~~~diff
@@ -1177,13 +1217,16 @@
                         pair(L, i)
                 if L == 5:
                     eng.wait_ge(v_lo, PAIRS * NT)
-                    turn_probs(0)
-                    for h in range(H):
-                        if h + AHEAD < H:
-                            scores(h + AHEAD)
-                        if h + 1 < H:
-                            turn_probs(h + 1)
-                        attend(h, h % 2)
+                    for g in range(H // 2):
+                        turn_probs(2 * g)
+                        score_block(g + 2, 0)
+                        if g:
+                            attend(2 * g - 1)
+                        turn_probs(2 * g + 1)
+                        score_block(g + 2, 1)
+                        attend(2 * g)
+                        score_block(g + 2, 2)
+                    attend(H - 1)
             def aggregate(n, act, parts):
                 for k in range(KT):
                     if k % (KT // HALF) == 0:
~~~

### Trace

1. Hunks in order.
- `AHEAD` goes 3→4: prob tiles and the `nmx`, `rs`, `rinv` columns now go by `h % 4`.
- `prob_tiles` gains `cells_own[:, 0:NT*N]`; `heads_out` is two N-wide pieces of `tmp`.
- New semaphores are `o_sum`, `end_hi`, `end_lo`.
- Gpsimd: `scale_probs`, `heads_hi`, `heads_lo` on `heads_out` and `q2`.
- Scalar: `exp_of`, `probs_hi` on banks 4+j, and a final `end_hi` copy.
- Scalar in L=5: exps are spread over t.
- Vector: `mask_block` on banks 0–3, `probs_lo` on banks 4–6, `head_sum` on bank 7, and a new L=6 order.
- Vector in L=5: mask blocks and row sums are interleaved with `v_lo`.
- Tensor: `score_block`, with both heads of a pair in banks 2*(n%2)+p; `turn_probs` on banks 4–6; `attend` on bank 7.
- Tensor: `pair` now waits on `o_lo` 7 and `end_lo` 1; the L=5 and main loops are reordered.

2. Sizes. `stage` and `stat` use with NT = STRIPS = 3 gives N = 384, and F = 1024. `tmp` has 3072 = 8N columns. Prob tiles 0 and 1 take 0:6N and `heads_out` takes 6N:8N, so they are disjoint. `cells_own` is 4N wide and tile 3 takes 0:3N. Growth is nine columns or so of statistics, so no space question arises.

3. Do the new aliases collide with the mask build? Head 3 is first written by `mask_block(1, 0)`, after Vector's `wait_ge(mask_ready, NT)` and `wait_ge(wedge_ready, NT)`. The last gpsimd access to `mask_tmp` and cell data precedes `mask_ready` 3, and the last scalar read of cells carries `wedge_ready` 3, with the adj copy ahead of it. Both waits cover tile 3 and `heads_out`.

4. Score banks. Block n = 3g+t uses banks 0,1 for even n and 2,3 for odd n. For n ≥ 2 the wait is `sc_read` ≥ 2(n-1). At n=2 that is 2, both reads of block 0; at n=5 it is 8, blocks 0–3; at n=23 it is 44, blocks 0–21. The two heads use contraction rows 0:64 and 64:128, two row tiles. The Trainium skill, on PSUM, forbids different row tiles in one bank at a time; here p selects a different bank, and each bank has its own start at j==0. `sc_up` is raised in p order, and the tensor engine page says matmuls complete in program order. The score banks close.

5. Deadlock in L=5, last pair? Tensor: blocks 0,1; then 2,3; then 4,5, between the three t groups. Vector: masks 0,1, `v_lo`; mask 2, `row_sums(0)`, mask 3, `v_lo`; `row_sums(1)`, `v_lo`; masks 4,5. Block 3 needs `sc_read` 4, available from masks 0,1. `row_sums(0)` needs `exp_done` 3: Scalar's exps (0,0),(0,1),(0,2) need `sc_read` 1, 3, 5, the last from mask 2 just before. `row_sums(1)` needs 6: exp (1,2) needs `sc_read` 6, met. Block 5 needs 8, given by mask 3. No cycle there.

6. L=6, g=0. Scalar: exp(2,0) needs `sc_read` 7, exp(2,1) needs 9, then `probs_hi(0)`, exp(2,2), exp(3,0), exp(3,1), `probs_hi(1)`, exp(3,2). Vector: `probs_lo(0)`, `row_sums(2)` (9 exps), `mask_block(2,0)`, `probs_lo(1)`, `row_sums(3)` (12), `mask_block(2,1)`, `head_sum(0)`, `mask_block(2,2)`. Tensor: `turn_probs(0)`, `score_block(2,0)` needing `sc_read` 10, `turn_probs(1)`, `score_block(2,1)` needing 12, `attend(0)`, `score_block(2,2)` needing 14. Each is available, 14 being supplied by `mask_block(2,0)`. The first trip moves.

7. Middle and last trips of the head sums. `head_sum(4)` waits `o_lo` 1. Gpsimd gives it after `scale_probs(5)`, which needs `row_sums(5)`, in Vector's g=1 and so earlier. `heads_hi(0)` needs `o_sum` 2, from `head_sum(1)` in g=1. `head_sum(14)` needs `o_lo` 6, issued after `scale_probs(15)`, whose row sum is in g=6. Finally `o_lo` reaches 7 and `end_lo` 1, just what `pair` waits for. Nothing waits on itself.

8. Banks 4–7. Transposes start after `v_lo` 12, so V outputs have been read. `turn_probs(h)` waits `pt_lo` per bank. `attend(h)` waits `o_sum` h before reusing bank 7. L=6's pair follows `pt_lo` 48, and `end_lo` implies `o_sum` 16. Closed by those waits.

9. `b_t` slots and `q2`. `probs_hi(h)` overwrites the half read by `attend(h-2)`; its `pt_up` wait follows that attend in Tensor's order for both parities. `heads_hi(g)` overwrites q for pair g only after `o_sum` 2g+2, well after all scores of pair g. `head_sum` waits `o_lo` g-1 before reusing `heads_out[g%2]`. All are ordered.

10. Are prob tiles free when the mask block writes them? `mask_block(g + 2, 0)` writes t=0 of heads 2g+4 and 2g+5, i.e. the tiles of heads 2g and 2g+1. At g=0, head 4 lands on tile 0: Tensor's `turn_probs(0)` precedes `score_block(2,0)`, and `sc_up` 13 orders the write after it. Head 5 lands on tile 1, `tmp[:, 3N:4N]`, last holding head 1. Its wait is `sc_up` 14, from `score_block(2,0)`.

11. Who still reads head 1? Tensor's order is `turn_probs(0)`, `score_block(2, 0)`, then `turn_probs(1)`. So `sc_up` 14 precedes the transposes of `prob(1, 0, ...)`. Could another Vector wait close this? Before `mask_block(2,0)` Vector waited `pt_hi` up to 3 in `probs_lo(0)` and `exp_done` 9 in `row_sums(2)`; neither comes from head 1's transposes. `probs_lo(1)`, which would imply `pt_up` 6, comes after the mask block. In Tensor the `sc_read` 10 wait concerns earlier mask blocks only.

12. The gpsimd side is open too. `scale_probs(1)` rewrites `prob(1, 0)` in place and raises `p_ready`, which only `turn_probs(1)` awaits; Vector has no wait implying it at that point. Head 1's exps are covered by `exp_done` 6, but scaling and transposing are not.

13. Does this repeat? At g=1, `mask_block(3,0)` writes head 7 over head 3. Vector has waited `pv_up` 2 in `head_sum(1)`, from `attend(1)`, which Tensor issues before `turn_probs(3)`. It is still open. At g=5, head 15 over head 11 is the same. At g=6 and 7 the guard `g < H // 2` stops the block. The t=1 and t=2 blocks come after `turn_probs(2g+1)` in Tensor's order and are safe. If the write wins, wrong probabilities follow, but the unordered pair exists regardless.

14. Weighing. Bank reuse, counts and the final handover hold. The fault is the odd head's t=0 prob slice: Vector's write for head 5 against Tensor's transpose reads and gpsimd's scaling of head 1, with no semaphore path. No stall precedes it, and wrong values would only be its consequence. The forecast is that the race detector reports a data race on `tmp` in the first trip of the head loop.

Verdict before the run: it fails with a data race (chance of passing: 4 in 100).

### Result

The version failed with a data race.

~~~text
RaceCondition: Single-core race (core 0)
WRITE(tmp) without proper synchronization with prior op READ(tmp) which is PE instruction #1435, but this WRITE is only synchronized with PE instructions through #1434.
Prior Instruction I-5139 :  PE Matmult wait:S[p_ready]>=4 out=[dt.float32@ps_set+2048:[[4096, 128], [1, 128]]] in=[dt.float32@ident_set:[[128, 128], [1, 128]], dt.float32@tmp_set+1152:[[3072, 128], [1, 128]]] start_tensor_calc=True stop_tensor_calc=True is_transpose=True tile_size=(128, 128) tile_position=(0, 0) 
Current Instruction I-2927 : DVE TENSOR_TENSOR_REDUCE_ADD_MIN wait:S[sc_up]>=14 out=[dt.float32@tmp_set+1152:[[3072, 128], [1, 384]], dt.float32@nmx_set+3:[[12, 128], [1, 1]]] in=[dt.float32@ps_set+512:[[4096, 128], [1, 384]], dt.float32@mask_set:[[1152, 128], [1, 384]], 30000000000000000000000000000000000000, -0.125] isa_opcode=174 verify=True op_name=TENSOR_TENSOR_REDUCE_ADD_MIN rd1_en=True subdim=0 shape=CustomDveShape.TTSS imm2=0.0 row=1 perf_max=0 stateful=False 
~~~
...
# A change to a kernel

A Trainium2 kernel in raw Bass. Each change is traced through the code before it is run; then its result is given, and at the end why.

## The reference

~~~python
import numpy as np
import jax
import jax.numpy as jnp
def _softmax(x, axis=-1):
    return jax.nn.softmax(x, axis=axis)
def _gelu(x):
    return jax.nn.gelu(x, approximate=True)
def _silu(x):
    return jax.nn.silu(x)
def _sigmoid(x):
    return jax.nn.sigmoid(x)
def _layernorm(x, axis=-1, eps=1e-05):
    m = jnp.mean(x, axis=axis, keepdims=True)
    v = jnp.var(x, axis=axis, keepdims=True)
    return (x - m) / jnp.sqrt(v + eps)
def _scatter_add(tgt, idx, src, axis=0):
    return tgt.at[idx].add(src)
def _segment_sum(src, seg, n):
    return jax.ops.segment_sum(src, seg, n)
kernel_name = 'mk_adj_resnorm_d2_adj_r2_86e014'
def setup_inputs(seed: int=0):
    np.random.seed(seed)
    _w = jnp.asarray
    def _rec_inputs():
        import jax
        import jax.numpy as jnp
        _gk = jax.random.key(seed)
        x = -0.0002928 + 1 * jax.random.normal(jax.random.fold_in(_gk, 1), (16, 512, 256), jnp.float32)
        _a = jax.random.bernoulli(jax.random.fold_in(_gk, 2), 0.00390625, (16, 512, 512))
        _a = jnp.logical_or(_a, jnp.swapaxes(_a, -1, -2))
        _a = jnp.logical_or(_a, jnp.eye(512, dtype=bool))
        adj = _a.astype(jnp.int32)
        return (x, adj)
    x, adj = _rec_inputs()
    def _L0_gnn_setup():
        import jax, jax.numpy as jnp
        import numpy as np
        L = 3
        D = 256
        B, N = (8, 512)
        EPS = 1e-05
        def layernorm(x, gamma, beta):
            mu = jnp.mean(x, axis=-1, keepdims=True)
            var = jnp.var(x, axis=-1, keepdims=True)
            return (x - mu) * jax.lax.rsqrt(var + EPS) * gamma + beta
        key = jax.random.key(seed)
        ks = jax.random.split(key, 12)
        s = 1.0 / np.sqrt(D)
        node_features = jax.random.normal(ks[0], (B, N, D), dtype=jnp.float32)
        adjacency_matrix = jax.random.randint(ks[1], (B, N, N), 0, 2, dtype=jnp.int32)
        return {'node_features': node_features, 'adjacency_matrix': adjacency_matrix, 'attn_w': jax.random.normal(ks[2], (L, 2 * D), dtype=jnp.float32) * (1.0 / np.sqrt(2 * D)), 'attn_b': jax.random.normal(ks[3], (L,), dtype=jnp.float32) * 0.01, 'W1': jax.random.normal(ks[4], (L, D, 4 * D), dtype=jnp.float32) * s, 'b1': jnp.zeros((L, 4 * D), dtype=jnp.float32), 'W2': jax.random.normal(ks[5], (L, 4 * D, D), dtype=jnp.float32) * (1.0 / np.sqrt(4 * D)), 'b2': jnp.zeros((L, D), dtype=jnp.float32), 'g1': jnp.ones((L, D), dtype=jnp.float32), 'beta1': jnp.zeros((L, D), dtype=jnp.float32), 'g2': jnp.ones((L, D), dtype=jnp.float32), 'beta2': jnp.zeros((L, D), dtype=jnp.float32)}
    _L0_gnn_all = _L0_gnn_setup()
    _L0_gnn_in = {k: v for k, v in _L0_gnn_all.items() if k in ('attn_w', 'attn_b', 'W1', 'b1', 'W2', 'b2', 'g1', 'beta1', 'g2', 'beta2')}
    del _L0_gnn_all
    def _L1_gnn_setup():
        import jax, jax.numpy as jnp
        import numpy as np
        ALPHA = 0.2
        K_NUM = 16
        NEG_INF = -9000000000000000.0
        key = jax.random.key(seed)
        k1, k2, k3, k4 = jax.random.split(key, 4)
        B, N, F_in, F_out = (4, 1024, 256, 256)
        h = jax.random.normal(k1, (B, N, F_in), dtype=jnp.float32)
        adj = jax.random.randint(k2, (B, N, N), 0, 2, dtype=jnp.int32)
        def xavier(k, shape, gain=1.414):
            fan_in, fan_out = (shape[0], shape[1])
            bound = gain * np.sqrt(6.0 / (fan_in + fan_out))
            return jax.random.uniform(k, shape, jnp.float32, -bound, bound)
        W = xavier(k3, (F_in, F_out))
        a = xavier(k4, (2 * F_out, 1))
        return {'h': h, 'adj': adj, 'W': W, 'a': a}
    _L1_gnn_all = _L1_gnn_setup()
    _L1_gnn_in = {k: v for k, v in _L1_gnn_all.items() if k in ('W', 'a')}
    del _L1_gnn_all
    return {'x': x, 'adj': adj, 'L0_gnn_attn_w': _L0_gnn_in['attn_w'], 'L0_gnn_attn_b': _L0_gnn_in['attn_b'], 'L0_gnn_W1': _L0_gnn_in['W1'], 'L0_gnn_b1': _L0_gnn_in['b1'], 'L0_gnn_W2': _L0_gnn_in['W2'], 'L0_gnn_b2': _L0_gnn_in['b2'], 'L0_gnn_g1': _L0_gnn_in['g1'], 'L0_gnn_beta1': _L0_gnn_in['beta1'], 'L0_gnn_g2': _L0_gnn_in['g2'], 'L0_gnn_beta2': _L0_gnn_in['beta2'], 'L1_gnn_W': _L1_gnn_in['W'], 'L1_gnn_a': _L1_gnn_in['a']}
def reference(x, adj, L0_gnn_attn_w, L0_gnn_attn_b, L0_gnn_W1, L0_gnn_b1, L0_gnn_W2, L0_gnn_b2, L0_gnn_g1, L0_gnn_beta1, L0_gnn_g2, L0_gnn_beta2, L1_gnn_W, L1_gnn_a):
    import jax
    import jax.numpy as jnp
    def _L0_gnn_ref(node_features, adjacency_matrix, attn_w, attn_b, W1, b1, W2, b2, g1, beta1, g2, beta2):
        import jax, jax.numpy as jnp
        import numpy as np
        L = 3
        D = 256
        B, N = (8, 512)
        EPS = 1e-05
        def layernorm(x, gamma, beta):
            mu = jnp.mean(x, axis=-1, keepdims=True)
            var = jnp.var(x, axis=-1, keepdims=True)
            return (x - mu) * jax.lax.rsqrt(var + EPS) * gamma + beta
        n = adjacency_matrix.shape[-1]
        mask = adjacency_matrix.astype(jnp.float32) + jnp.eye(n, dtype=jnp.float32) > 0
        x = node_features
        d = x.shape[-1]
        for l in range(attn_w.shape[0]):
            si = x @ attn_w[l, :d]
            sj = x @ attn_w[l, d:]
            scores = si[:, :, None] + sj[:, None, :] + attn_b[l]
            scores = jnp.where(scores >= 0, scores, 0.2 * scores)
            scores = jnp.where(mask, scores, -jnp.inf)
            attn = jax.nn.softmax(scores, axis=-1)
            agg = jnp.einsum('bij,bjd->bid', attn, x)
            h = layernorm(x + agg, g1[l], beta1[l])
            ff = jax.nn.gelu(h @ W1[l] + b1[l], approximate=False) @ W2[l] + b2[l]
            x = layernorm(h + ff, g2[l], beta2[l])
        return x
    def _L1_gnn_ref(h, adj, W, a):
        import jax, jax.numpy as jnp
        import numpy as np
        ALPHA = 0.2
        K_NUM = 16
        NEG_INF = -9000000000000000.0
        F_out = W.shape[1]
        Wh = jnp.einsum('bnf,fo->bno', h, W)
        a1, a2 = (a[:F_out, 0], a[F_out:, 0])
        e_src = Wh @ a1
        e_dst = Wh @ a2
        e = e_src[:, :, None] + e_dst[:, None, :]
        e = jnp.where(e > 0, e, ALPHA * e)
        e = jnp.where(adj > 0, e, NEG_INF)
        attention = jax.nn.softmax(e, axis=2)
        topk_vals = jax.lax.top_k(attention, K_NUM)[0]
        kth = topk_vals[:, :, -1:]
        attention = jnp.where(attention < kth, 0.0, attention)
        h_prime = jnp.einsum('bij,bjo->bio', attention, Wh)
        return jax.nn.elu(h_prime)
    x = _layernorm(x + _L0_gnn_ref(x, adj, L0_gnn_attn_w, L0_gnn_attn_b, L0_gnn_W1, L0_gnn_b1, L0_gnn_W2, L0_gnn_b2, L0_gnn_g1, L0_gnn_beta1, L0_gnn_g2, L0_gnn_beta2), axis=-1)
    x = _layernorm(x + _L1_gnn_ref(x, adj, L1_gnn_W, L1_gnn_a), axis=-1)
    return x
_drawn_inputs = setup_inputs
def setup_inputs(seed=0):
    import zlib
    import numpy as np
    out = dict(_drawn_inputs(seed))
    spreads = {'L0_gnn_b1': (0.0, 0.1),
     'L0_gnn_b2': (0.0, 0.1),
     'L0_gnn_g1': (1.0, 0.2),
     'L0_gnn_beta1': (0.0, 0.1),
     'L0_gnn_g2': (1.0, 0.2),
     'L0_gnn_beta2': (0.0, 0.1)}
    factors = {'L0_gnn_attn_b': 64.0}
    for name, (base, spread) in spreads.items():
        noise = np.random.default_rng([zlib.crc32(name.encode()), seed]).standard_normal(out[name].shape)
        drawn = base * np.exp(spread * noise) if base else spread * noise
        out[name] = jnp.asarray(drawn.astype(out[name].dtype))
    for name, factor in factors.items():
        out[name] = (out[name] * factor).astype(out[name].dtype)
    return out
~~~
==
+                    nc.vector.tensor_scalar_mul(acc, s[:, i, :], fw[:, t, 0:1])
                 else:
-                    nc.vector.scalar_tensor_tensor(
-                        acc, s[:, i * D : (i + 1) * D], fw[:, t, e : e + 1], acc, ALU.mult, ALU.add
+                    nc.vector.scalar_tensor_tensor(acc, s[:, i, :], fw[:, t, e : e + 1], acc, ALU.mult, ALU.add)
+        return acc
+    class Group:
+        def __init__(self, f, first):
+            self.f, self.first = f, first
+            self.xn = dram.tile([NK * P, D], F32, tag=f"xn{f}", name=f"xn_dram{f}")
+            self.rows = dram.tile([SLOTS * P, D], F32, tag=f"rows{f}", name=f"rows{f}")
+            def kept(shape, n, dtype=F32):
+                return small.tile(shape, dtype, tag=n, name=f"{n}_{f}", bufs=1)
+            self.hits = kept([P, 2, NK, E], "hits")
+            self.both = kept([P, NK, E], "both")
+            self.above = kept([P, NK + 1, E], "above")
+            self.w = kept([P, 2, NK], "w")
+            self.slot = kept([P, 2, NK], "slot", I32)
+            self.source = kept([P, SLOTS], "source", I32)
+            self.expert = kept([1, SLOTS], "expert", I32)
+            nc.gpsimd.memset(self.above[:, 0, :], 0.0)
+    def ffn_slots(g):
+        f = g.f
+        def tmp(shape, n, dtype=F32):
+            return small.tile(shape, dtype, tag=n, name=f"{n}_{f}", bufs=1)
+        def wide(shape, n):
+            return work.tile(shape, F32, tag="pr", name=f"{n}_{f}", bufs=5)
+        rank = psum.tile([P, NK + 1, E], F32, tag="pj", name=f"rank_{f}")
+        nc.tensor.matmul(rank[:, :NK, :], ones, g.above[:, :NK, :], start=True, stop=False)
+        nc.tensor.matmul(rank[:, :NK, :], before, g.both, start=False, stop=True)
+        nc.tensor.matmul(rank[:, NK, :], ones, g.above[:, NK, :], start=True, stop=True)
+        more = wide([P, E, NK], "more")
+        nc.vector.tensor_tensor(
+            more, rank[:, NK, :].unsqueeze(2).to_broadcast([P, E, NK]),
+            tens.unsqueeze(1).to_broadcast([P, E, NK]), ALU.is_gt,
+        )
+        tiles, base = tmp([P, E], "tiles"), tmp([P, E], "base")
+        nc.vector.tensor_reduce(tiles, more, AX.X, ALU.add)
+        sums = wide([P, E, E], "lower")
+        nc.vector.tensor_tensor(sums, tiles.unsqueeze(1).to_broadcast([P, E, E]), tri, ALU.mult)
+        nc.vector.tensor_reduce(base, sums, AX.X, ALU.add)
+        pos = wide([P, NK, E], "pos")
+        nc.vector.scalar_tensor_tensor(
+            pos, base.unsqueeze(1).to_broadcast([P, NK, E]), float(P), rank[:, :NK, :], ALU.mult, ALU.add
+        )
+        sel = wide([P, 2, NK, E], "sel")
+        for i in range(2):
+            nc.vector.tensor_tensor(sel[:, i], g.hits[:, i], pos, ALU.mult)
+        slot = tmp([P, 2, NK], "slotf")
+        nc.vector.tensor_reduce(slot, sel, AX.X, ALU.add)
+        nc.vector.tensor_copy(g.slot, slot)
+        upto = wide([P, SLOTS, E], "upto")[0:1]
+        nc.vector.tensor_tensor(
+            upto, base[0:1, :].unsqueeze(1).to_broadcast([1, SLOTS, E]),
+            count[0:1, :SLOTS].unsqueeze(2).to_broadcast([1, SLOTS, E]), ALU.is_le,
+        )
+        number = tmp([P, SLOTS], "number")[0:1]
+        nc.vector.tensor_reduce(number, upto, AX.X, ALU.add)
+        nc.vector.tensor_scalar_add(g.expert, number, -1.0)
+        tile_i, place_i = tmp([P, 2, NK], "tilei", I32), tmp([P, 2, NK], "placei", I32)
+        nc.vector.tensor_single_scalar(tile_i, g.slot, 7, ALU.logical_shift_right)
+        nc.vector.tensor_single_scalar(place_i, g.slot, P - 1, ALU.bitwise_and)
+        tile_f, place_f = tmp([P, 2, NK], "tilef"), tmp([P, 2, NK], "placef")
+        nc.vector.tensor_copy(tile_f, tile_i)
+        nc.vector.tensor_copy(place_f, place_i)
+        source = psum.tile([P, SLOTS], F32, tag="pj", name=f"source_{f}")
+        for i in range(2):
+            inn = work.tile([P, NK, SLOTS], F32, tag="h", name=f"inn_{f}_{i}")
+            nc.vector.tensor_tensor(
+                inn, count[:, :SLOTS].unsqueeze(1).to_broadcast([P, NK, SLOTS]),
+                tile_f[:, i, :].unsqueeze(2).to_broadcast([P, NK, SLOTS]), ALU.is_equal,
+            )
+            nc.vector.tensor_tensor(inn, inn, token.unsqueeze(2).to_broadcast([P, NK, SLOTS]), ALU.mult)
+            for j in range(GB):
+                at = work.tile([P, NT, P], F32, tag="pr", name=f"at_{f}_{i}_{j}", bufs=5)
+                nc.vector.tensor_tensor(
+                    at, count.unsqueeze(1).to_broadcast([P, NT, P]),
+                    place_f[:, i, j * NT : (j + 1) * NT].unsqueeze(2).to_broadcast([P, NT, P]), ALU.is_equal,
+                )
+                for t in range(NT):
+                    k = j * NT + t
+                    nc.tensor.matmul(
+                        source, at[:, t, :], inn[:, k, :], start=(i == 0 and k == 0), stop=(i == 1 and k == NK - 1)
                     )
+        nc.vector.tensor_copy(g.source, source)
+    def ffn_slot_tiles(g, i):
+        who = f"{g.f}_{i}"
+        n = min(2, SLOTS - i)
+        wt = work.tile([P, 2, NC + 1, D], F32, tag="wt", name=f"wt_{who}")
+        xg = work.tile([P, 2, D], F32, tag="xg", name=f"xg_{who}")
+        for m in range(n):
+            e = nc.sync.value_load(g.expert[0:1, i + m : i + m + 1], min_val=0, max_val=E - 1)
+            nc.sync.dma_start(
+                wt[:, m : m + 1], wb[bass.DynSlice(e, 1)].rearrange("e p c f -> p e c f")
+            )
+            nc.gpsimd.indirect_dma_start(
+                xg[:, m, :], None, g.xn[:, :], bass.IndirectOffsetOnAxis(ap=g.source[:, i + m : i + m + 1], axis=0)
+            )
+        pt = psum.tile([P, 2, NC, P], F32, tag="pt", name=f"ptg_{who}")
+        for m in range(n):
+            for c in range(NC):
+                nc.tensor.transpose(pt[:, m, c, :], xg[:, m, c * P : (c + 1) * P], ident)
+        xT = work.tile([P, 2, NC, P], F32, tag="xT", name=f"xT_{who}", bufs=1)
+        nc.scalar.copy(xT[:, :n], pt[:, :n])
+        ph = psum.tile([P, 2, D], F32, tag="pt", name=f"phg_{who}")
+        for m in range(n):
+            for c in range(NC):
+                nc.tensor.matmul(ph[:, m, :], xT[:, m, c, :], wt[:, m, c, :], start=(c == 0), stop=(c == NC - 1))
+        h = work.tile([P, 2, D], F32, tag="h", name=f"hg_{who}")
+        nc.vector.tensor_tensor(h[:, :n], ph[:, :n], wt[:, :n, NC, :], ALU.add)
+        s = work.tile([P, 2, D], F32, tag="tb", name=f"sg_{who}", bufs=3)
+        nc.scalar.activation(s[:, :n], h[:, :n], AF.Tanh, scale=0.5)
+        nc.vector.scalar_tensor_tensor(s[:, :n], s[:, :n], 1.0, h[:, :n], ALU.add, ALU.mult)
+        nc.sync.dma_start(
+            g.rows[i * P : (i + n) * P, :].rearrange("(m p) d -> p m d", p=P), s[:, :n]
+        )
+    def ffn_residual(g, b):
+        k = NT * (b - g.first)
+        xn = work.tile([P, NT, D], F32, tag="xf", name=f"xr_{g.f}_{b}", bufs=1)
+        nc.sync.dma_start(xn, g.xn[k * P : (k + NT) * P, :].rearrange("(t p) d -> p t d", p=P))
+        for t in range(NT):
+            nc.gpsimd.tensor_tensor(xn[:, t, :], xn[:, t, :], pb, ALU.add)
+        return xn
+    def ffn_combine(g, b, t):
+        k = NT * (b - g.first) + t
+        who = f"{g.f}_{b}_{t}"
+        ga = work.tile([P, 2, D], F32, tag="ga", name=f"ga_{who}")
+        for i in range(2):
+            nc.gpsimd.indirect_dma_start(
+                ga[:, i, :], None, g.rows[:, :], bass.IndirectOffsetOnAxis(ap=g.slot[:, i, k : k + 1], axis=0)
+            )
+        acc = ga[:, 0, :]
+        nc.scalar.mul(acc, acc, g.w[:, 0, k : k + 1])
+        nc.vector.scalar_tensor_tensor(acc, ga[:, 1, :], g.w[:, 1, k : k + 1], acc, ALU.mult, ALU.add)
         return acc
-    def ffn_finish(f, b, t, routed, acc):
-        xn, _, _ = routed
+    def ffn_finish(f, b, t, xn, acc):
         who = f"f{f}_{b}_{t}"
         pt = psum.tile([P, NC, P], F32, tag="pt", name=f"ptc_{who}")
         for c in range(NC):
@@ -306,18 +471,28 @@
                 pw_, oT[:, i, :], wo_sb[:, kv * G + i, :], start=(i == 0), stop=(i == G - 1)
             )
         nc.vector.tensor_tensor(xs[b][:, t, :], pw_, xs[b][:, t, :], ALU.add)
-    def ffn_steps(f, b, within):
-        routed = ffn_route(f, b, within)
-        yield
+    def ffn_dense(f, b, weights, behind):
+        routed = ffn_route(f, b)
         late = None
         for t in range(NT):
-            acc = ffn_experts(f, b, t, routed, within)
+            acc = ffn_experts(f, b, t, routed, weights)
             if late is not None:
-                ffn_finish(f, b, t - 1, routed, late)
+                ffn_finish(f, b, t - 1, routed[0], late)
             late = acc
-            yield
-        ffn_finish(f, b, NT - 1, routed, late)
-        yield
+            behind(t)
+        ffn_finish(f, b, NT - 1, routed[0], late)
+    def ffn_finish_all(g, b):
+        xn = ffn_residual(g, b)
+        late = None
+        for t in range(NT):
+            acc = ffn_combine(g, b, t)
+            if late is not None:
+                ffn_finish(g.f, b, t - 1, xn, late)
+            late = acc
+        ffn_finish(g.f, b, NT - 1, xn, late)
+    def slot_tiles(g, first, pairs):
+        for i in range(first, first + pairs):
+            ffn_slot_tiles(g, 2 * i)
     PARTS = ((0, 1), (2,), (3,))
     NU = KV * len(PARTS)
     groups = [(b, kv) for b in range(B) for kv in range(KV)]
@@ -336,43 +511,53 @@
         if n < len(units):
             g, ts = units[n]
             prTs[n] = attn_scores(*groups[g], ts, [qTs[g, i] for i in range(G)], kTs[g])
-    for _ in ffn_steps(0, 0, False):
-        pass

WHAT IS NEEDED: Each line in the listing that contains "still" should be returned.

RESULT OF THE EXERCISE:
11. Who still reads head 1? Tensor's order is `turn_probs(0)`, `score_block(2, 0)`, then `turn_probs(1)`. So `sc_up` 14 precedes the transposes of `prob(1, 0, ...)`. Could another Vector wait close this? Before `mask_block(2,0)` Vector waited `pt_hi` up to 3 in `probs_lo(0)` and `exp_done` 9 in `row_sums(2)`; neither comes from head 1's transposes. `probs_lo(1)`, which would imply `pt_up` 6, comes after the mask block. In Tensor the `sc_read` 10 wait concerns earlier mask blocks only.
13. Does this repeat? At g=1, `mask_block(3,0)` writes head 7 over head 3. Vector has waited `pv_up` 2 in `head_sum(1)`, from `attend(1)`, which Tensor issues before `turn_probs(3)`. It is still open. At g=5, head 15 over head 11 is the same. At g=6 and 7 the guard `g < H // 2` stops the block. The t=1 and t=2 blocks come after `turn_probs(2g+1)` in Tensor's order and are safe. If the write wins, wrong probabilities follow, but the unordered pair exists regardless.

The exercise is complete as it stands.